Technically, I’m part of a sales team, but less than 10% of my time is spent dealing with customers. The majority of my work day is spent in front of a screen with Excel spreadsheets, Access databases and millions of numbers to analyze.
I track every minute of everyday that my salesmen spend in the field. I don’t just look at sales data. Sales are the easy part. You can explain sales to someone. I look at product price, product placement, discounts, ads, displays, returns and out-of-stocks. I track how often a salesman calls on an account, how long they’re there and what the sales manager has been coaching them on in that account. I use these spools of data to build a picture of each salesman and the work they do.
The larger a company gets, the more information they tend to collect. When you have a large number of customers, even the smallest inefficiency can multiply into a large problem. Everyone is looking for the magic cost-cutting key or the secret to doubling their sales numbers. Those answers are easiest found by looking at what you are doing, the results and how small changes in your routine effect your production.
My sales crew generally hates the idea that I judge their work without ever seeing them do it. They’re convinced that my numbers couldn’t possibly give me an accurate view of the hard work they put in. In many ways, I understand their argument. But unfortunately, I can’t follow them around all day with a camera. The numbers I collect give me a way to quantify and measure their performance. It’s also how we pay their bonuses, which might explain why they don’t always agree with it.

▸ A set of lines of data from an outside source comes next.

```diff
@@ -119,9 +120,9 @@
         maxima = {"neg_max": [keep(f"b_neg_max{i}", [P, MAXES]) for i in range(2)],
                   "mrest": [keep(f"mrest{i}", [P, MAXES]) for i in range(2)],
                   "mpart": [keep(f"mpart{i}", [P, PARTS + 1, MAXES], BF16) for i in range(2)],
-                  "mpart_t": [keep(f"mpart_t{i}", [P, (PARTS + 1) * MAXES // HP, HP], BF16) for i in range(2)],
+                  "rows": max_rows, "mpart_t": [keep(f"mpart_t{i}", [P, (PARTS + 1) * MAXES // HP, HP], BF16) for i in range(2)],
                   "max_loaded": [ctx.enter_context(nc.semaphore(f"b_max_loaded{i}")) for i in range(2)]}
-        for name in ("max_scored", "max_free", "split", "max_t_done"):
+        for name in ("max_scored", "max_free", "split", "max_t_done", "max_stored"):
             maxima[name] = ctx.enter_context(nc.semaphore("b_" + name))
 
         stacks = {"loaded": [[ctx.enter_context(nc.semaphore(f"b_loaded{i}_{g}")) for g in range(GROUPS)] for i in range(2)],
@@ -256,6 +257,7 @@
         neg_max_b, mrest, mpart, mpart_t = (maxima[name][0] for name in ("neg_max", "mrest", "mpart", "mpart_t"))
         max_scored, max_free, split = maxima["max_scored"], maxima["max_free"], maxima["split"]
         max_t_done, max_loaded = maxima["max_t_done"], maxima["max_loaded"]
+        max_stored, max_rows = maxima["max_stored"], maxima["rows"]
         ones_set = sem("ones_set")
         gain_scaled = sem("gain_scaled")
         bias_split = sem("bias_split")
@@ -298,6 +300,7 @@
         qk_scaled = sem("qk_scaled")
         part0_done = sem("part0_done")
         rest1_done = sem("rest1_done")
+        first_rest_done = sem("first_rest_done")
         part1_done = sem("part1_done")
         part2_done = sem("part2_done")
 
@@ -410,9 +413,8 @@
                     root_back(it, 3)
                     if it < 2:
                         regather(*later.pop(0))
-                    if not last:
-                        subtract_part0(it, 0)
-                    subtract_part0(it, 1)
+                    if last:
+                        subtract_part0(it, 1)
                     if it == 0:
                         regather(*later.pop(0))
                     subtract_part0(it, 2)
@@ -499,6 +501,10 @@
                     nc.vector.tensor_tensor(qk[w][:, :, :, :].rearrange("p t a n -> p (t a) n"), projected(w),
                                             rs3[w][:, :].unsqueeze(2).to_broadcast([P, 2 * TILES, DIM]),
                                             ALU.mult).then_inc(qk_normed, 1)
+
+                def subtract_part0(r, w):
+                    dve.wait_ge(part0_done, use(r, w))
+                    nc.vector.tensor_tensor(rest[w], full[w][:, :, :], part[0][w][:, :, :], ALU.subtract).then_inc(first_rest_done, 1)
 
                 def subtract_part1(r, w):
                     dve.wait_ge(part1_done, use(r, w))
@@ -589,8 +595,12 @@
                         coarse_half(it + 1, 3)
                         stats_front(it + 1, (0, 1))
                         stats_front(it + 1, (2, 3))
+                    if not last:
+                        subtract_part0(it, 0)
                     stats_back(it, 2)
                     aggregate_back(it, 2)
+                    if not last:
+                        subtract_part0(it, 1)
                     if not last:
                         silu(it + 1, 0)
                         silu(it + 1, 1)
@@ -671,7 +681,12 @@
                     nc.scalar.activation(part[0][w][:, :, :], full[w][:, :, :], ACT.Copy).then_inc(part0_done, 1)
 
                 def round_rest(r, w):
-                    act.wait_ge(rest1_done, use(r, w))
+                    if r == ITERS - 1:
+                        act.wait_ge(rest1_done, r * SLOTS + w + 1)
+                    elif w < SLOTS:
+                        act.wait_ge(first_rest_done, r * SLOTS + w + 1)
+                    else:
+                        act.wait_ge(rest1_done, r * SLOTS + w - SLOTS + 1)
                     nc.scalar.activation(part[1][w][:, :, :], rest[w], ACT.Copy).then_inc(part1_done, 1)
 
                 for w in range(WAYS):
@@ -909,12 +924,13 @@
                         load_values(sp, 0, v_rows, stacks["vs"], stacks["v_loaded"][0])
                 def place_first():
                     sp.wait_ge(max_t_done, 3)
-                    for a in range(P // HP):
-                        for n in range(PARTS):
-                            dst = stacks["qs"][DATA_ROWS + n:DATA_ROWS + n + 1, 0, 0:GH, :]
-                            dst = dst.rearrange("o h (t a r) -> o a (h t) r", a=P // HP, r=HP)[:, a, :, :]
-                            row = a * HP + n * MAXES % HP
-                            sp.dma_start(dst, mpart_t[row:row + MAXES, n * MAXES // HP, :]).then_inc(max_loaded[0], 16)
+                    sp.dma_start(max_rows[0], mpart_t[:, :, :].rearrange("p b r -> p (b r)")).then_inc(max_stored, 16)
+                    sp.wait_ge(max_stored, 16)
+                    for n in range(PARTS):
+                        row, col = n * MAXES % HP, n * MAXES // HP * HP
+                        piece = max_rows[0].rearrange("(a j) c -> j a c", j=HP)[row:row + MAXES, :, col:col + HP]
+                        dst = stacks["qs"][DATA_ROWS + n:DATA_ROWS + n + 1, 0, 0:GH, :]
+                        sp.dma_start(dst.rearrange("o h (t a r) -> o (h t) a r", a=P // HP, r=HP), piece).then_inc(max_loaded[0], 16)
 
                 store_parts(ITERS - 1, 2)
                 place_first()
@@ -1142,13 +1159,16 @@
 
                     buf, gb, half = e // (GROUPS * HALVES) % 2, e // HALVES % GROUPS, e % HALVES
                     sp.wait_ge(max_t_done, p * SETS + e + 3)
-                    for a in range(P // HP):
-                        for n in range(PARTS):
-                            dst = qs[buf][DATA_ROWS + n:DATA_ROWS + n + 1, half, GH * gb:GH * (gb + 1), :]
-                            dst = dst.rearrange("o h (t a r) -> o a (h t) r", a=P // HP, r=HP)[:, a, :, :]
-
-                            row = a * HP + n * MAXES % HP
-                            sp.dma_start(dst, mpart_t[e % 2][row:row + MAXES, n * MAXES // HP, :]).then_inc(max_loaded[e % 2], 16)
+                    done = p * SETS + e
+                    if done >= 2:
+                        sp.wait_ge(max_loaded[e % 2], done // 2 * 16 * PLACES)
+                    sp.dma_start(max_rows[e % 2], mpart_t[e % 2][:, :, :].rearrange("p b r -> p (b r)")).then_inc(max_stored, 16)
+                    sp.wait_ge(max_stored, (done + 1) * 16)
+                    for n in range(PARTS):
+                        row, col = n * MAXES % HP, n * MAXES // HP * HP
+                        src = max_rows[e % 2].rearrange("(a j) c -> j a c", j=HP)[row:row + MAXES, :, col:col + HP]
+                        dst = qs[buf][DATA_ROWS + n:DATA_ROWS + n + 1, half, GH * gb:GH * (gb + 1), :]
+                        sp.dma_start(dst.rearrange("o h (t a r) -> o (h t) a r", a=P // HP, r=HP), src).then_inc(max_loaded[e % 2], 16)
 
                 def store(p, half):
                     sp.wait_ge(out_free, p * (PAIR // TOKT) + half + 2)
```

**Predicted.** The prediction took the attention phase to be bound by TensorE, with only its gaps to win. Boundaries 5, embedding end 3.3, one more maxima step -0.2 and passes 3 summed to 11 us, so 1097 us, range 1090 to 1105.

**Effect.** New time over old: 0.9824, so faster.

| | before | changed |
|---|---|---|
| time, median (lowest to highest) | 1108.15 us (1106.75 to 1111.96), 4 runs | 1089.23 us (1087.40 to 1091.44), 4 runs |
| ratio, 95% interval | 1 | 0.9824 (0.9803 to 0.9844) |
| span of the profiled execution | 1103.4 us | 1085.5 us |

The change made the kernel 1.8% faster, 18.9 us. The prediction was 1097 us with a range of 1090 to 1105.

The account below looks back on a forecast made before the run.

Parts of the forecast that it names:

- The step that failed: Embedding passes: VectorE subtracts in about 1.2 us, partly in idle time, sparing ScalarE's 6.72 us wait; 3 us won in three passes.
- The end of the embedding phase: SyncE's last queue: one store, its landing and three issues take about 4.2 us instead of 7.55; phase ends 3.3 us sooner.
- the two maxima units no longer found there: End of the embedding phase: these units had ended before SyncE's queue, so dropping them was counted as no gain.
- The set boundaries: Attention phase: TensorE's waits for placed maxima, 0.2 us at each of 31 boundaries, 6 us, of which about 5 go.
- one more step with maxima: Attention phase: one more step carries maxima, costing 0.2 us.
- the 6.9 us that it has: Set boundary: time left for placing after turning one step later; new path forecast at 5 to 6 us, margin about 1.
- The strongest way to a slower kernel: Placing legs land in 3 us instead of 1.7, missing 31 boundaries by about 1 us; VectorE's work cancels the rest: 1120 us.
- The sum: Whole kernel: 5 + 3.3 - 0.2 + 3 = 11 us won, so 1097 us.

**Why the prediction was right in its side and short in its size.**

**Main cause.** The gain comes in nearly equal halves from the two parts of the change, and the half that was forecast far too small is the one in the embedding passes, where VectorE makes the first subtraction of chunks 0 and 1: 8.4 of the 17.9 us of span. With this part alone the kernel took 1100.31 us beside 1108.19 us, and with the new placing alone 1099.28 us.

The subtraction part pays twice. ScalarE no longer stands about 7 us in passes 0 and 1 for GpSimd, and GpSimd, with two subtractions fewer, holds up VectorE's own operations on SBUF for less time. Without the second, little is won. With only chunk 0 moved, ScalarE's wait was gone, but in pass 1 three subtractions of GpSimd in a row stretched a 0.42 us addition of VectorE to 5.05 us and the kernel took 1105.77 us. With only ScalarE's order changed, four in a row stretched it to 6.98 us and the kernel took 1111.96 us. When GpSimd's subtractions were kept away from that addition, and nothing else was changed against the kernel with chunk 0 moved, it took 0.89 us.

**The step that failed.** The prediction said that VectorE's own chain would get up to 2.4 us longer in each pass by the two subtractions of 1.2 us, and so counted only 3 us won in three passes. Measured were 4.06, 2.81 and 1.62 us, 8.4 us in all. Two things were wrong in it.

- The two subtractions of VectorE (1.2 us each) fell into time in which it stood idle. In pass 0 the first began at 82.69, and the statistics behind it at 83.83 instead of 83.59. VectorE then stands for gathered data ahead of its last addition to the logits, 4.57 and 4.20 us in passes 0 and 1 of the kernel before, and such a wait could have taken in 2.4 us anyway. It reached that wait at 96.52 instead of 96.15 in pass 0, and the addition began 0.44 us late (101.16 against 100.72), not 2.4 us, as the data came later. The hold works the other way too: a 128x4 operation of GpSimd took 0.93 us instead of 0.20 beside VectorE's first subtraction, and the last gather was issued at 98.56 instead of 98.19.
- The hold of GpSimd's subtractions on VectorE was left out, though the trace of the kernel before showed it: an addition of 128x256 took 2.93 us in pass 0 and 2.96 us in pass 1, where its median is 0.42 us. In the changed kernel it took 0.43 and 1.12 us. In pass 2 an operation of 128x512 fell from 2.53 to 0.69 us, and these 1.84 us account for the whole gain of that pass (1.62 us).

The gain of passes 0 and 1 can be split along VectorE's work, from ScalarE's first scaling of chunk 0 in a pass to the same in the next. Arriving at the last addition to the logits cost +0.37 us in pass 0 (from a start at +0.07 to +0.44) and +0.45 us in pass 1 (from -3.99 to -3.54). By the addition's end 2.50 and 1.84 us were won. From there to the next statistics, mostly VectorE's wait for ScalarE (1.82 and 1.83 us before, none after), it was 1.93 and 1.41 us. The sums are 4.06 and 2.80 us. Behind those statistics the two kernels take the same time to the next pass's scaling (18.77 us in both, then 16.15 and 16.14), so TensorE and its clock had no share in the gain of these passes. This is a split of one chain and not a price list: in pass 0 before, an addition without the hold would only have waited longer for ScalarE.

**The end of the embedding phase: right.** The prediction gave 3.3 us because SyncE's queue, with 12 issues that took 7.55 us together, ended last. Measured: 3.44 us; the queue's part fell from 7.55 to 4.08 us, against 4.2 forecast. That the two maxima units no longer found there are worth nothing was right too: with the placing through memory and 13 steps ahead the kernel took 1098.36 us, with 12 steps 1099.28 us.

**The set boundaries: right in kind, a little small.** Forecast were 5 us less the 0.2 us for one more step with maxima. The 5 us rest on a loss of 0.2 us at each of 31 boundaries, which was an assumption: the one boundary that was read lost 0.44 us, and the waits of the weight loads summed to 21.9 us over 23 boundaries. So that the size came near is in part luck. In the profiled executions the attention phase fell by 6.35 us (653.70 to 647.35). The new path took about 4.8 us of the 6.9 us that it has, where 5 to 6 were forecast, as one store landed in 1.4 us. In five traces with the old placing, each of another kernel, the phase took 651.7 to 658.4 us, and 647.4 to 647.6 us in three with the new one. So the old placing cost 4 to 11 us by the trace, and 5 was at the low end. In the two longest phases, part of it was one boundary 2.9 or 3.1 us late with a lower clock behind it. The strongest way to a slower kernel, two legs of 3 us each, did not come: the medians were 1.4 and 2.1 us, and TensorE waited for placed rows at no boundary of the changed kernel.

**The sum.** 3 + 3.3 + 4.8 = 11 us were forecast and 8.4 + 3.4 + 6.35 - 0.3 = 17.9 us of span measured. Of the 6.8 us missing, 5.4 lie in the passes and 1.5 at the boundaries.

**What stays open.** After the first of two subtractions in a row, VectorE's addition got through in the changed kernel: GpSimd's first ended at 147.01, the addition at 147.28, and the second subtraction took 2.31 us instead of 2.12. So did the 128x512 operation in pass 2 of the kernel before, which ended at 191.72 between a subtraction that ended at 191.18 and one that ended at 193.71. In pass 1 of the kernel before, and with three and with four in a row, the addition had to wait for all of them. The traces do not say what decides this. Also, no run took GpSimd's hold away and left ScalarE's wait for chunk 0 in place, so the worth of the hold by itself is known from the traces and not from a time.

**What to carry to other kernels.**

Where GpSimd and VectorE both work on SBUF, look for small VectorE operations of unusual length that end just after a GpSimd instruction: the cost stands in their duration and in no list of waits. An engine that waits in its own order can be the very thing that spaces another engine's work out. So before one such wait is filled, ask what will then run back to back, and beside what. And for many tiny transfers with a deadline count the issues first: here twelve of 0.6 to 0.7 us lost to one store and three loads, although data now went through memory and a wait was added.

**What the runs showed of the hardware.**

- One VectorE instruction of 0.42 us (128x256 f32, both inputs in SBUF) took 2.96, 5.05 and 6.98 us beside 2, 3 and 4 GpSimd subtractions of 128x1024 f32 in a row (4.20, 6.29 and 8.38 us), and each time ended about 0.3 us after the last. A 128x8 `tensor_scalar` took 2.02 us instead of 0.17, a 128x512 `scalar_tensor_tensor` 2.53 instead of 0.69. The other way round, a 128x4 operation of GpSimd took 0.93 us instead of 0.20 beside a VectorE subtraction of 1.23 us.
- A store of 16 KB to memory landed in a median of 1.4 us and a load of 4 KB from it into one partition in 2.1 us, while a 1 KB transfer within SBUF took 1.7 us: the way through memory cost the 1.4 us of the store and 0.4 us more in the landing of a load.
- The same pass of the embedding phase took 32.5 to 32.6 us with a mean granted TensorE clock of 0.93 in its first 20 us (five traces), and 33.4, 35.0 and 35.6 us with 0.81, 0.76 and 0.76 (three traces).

Most people who don’t look at numbers everyday find them obnoxious. Often, they don’t understand the numbers or how they’re used. And frequently, the figures aren’t shared until the period is over and nothing can be changed. Because of all this, many business people simply avoid their company data as much as possible. Instead of ignoring the information your company is collecting, here’s what you should do:
- Ask for written explanations. For every measure you’re company is tracking, they should have a written description of the information gathered, how its used and what the quantities mean. You should be able to get a copy of this information for every area of your job, especially if there’s a bonus pool associated with it.
- Get copies of every goal. If your company is tracking something, they have a desired result. Make sure you know what they are looking for when they sit down with all this data.
- Check for updated information. Once a week or every other week, your manager probably gives you a big list of things to pay attention to. Roughly two hours before you receive that email or enter that meeting, your manager was handed a packet of spreadsheets and graphs updating them on the company’s numbers. If you ask, they’ll probably show you specifically where you are and where they want you to be.
- Ask questions! Analysts who stare at numbers all day normally love to tell people what they mean or why they measure them. The biggest complaint I have about my job is that I spend hours processing information that rarely gets used to its fullest potential. I love being able to share my information with my sales team. But I can’t if they aren’t interested in hearing it or they resent me for collecting it.
Numbers are here to stay. Companies use more data to measure more areas of their business than ever before. It’s how most companies track their efficiency and pay bonuses. Even if you aren’t a math whiz, you should take the time to understand how you’re being tracked. It’s the only way to know how you can do better.